Существует очаровательное письмо мадам Фрэнсис Осгуд, которая, будучи одной из подруг По, сообщает нам самые любопытные подробности о нем как личности, о его привычках и о том, какие порядки были заведены у него дома. Эта женщина, которая сама была незаурядным литератором, смело опровергает порочность и все лживые упреки в адрес поэта.
«С мужчинами, – говорит она Грисуолду, – он, по всей видимости, был таким, каким описываете его вы, и, как мужчина, вы, возможно, правы. Однако я утверждаю, что с женщинами он был совершенно другим и никогда женщина не могла узнать г-на По, не проявив к нему глубочайшего интереса. Я неизменно воспринимала его образцом элегантности, изысканности и благородства…

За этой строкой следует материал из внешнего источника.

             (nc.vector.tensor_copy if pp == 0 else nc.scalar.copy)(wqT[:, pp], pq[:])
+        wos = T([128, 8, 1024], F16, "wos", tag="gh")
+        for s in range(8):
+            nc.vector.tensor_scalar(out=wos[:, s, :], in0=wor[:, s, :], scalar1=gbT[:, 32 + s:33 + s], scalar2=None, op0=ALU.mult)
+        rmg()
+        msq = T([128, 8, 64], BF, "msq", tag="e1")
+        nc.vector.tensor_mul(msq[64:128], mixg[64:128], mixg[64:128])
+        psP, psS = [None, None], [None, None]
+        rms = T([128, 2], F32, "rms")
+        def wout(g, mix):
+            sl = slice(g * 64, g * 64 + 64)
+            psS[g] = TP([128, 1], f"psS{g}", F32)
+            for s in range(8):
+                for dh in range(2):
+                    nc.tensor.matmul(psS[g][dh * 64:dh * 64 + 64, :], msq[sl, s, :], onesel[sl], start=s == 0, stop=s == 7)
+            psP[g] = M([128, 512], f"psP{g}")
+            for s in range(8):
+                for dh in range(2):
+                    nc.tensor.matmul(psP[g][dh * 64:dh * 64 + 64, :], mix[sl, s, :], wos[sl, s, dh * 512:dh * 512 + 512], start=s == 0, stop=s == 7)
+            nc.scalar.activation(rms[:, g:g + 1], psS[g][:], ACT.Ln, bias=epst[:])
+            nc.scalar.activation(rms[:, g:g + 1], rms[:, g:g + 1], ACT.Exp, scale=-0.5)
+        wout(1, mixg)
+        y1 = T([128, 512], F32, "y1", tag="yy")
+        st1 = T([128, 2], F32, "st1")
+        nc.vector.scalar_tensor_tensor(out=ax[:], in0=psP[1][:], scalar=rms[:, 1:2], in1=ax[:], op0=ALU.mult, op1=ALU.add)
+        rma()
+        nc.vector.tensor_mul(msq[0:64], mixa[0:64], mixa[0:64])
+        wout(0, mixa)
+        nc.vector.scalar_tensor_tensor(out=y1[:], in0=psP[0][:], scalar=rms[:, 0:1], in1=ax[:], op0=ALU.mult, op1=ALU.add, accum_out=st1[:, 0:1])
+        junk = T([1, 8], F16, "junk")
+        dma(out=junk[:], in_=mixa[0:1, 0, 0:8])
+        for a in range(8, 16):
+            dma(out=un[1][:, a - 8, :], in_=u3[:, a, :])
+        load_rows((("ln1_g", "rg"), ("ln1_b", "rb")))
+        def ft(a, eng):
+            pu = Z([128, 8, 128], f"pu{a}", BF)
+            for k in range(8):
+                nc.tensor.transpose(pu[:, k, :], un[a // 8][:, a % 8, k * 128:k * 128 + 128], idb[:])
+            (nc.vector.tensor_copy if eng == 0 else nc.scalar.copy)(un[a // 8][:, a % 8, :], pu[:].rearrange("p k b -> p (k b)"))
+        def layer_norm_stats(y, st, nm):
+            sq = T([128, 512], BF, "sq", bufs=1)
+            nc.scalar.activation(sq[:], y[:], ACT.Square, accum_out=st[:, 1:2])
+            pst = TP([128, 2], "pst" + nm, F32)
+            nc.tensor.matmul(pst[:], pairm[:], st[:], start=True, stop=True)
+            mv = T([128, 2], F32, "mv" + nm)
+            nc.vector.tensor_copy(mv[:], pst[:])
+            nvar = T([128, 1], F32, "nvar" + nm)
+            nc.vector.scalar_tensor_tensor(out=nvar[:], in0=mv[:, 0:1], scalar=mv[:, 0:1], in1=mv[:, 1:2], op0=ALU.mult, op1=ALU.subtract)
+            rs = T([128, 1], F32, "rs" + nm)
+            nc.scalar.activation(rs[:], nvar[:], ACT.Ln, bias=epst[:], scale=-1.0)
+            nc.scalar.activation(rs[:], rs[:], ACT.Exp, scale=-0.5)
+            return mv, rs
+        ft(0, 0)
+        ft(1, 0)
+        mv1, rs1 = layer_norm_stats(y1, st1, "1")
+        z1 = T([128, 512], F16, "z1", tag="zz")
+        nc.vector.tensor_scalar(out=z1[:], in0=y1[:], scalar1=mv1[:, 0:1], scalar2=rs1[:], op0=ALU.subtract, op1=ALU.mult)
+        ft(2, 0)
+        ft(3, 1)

Впервые мы увиделись в Эстор Хаус. Уиллис передал мне за столом «Ворона», по поводу которого автор, как мне сказали, желал знать мое мнение. Таинственная, сверхъестественная музыка этой причудливой поэмы проникла в такие сокровенные уголки моей души, что, когда я узнала о желании По быть мне представленным, меня охватило странное чувство, больше напоминавшее собой трепет. Он предстал предо мной – с красивой, горделивой головой, с темными глазами, излучавшими какой-то особенный свет, свет чувства и мысли, со своими манерами, представлявшими собой необычную смесь непередаваемого достоинства и утонченности. Он поклонился мне – степенно, спокойно и почти даже холодно – но за этой холодностью вибрировала столь ярко выраженная симпатия, что я не могла удержаться и поддалась тому глубокому впечатлению, которое он на меня произвел. С этого момента и до самой его смерти мы были друзьями… и я знаю, что в его последних словах была часть воспоминаний обо мне и что перед тем, как дух его был сброшен с царственного трона, он предоставил мне высшее доказательство своей верности в дружбе.